This environment is causing companies to take a long, hard look at the people, processes and technologies they have in place to ensure guidelines are met, and is even changing the way companies communicate with their customers. The reality for our industry is CRM strategies that include customer interaction recording or quality monitoring systems are playing a more important role now than ever in the new world of compliance regulations. Some companies are now even involving their back-office departments in CRM strategy and planning. Even though back-office employees don't talk to customers customers are still recipients of their work ' good or bad.

Using recording software as a means to reliably capture specific types of agent/customer interactions from both a voice and data/screen navigation perspective in the front-office, and data/screen navigation perspective in the back-office, shows management how well employees understand procedures, as well as leverage the technology resources available to them. It also serves as a safety measure, enabling users to categorize and store customer interactions/transactions to verify requirements have been met. Based on their own industry's regulations and governing principles, they have the flexibility to determine what, when, where and for how long recorded interactions/transactions are archived, which is especially critical in such industries as banking, healthcare and insurance.

A Shortcut To Greater Market Share

As companies respond to today's demanding economic environment, they're taking a renewed look at business performance management so they can achieve their strategic goals ' an important one being optimum customer service levels. Traditionally, the customer contact center has been the focal point of organizations' customer service strategies, but today's customer service environment extends into a number of areas of a business, all of which directly impact the overall customer experience.

Providing high-caliber customer experiences remains one of the top priorities for organizations today and to have a truly successful CRM strategy, the front-office contact center must be bridged to the back-office departments that support the customer experience. Industry experts fully support this, predicting that by 2007 enterprises that have prioritized investments in customer service and support optimization will grow their market share as much as 35 percent over the industry average.
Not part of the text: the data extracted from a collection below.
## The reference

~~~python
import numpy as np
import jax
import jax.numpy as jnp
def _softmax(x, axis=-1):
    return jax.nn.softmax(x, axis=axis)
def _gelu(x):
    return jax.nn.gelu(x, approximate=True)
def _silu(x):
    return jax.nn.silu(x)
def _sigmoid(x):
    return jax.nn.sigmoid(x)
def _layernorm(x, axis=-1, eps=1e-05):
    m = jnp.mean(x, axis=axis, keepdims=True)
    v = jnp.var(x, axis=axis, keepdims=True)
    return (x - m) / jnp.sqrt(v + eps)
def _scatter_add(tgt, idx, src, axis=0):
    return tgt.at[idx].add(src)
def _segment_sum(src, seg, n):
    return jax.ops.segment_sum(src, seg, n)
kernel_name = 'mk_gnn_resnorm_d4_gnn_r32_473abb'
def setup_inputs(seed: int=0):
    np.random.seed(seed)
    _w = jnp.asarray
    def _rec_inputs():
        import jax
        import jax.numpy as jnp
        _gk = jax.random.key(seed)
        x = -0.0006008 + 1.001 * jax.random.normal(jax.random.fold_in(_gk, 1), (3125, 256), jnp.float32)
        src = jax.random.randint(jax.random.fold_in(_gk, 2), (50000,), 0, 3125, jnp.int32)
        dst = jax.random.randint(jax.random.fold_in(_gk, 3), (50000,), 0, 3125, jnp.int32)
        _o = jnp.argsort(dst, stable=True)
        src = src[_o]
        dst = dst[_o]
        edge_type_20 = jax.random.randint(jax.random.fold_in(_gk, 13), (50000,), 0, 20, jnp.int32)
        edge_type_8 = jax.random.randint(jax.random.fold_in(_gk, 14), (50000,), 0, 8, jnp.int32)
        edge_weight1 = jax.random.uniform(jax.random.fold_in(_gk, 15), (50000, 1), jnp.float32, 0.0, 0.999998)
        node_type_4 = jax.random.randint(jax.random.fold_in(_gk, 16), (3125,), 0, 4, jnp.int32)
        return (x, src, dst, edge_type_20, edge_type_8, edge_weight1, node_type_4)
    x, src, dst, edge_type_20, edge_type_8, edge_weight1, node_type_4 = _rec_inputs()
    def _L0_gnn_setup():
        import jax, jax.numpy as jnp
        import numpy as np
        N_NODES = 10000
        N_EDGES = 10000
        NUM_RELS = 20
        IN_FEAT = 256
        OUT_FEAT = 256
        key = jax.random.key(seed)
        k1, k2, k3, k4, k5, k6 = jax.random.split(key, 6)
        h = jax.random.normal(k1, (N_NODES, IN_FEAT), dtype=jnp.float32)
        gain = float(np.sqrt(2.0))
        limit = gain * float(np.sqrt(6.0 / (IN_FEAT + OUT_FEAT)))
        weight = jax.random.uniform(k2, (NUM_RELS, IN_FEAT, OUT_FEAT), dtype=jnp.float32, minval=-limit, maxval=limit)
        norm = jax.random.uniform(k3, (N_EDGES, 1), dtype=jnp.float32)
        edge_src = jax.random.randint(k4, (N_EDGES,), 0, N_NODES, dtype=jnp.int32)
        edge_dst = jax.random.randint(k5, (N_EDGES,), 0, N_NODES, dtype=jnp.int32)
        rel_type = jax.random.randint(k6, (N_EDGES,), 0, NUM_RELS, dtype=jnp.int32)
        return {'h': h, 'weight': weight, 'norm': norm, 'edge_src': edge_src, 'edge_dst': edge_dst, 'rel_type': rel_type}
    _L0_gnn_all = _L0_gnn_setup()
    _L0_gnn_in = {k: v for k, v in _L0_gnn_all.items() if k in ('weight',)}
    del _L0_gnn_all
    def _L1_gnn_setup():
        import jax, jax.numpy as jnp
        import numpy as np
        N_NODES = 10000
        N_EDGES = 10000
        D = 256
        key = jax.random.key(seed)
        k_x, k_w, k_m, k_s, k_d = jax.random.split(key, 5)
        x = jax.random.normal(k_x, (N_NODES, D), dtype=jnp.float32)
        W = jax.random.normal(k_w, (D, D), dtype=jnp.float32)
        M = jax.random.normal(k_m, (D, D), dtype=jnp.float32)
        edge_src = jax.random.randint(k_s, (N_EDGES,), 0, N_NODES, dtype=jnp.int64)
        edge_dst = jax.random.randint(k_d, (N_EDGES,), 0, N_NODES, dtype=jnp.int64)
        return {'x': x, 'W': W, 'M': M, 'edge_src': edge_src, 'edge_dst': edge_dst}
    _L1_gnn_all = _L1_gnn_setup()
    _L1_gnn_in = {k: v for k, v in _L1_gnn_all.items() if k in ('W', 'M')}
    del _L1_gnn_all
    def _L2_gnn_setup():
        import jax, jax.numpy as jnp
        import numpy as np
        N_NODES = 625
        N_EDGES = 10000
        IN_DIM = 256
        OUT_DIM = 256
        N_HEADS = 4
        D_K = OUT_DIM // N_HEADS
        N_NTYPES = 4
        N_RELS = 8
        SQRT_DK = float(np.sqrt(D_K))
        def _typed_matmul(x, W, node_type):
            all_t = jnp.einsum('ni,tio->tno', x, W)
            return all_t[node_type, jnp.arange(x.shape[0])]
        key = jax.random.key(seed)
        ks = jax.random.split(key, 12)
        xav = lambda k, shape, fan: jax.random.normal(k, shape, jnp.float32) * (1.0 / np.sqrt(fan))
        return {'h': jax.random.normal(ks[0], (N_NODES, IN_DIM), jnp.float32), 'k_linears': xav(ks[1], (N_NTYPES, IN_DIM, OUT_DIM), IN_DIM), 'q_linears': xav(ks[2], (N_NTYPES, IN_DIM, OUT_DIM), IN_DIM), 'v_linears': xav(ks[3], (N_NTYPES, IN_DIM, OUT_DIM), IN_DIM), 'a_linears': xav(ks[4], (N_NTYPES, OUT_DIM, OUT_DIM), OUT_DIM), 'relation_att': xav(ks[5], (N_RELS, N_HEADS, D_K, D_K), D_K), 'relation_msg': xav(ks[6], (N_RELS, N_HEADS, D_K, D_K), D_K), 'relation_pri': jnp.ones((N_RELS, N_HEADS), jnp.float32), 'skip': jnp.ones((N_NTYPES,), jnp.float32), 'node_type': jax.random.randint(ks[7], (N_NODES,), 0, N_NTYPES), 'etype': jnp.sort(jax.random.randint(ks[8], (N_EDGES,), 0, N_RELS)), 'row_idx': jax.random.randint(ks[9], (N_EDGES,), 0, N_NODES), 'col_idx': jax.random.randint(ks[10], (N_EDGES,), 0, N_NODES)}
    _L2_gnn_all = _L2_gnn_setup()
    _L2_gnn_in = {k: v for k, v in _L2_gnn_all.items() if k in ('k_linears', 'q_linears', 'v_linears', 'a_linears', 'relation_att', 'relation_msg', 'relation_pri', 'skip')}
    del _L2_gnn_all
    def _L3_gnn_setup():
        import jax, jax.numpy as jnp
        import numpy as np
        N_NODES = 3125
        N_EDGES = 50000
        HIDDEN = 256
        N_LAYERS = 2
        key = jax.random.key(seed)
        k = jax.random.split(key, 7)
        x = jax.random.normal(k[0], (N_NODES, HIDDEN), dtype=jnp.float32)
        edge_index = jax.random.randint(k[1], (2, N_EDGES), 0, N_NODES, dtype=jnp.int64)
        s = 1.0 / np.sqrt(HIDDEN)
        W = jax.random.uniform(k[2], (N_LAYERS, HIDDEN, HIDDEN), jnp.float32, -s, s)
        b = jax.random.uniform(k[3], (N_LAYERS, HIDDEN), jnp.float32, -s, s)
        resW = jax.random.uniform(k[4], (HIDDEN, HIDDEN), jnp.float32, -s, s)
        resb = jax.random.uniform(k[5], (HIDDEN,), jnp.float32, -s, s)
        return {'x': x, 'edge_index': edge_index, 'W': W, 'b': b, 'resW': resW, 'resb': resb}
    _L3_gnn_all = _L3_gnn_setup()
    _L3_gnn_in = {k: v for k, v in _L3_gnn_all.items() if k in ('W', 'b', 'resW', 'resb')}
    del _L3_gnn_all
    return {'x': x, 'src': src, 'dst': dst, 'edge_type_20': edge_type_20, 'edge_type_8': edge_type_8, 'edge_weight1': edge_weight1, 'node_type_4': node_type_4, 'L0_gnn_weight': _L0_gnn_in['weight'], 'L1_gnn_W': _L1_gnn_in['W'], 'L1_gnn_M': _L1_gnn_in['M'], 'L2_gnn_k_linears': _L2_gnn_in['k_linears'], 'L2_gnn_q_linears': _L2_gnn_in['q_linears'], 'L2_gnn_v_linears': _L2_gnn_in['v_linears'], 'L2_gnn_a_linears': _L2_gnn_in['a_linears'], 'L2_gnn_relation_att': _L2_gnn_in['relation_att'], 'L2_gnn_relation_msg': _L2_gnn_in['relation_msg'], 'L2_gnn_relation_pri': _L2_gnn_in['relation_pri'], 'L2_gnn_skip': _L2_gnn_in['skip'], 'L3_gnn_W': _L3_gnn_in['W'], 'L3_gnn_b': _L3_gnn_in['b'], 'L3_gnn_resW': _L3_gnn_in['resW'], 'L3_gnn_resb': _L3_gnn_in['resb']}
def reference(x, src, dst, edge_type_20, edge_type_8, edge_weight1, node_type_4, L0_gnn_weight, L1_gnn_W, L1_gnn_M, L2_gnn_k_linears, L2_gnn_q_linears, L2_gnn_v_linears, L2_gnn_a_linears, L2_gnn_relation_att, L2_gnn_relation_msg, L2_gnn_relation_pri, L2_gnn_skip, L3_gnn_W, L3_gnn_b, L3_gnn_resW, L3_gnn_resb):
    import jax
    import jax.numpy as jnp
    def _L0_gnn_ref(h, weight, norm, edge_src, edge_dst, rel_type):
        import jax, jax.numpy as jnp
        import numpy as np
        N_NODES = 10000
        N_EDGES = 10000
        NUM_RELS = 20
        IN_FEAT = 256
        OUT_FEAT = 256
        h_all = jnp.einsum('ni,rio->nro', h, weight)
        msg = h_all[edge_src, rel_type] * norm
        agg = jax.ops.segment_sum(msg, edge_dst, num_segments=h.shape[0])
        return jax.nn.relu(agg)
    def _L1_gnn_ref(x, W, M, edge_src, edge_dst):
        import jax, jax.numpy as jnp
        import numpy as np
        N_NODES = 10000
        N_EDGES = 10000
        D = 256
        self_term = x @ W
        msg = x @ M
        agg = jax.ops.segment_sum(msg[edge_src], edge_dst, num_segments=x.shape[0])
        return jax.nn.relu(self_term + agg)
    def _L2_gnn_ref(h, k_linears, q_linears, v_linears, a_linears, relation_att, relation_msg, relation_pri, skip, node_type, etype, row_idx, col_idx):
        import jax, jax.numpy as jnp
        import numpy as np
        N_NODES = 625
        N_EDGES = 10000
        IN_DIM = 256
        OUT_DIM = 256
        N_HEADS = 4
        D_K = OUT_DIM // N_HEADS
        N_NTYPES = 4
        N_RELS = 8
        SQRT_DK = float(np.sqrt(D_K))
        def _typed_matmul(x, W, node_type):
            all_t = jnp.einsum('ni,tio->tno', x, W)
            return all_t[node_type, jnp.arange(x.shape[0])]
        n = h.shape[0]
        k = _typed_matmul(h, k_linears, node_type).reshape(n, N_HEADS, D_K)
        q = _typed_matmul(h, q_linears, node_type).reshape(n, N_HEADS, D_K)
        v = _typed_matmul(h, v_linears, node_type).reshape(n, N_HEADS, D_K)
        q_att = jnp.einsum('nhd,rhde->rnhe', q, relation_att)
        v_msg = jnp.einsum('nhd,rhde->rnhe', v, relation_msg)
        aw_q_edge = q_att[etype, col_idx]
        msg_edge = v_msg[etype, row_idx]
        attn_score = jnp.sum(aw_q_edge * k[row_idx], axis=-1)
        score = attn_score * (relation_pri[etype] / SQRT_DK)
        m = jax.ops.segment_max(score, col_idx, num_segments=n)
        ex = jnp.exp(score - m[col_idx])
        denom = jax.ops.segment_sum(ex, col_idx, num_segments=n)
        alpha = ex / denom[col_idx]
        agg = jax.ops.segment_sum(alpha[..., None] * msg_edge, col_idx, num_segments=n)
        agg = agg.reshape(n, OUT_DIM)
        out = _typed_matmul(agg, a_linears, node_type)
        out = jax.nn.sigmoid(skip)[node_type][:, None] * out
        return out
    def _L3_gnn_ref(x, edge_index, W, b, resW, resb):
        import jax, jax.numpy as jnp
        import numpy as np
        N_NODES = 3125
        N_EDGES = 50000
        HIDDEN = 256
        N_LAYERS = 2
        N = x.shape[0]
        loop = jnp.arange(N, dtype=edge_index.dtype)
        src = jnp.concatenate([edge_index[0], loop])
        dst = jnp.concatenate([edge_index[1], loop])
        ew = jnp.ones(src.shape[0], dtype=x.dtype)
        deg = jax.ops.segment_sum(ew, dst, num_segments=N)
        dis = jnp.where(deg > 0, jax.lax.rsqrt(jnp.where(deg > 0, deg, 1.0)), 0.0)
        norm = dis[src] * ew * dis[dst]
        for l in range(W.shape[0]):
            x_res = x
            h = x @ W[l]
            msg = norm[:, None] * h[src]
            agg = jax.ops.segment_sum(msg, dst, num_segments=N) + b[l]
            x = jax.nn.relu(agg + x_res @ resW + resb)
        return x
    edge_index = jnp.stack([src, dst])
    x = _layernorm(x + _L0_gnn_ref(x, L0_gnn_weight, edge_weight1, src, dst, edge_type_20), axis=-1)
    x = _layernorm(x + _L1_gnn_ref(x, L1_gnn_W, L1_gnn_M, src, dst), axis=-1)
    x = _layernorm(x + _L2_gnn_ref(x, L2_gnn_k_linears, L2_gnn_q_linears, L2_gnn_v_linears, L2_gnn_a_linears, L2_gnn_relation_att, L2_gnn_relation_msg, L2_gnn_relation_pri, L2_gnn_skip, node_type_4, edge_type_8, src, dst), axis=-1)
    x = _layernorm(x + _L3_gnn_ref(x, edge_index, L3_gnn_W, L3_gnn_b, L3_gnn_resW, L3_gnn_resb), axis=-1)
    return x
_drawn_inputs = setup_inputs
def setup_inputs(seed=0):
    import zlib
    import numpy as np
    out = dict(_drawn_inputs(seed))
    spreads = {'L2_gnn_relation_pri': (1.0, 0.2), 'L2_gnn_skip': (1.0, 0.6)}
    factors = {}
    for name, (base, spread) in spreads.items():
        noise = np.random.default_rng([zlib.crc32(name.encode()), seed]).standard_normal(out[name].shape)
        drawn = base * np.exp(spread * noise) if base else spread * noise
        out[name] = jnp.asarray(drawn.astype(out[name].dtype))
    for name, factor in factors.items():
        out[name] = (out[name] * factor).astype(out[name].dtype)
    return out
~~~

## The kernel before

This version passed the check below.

Customer interaction recording, or quality monitoring, technology provides a comprehensive view of how the customer is sold to and serviced across the business, while also gauging process efficiencies, determining training/development needs and directly impacting the bottom line. Today, this type of system, which optimizes people, processes and technologies, is more than 'nice-to-have' ' it's an insurance policy, an intelligence tool and a strong competitive differentiator that's helping companies worldwide drive their businesses forward.

Oscar Alban serves as principal market consultant for Witness Systems, a global provider of performance optimization software and services designed to capture and retrieve, learn and train, and report and analyze customer interactions and back-office transactions to develop staff, generate revenue, reduce costs and achieve greater customer retention and loyalty. For more information, contact the author at [email protected].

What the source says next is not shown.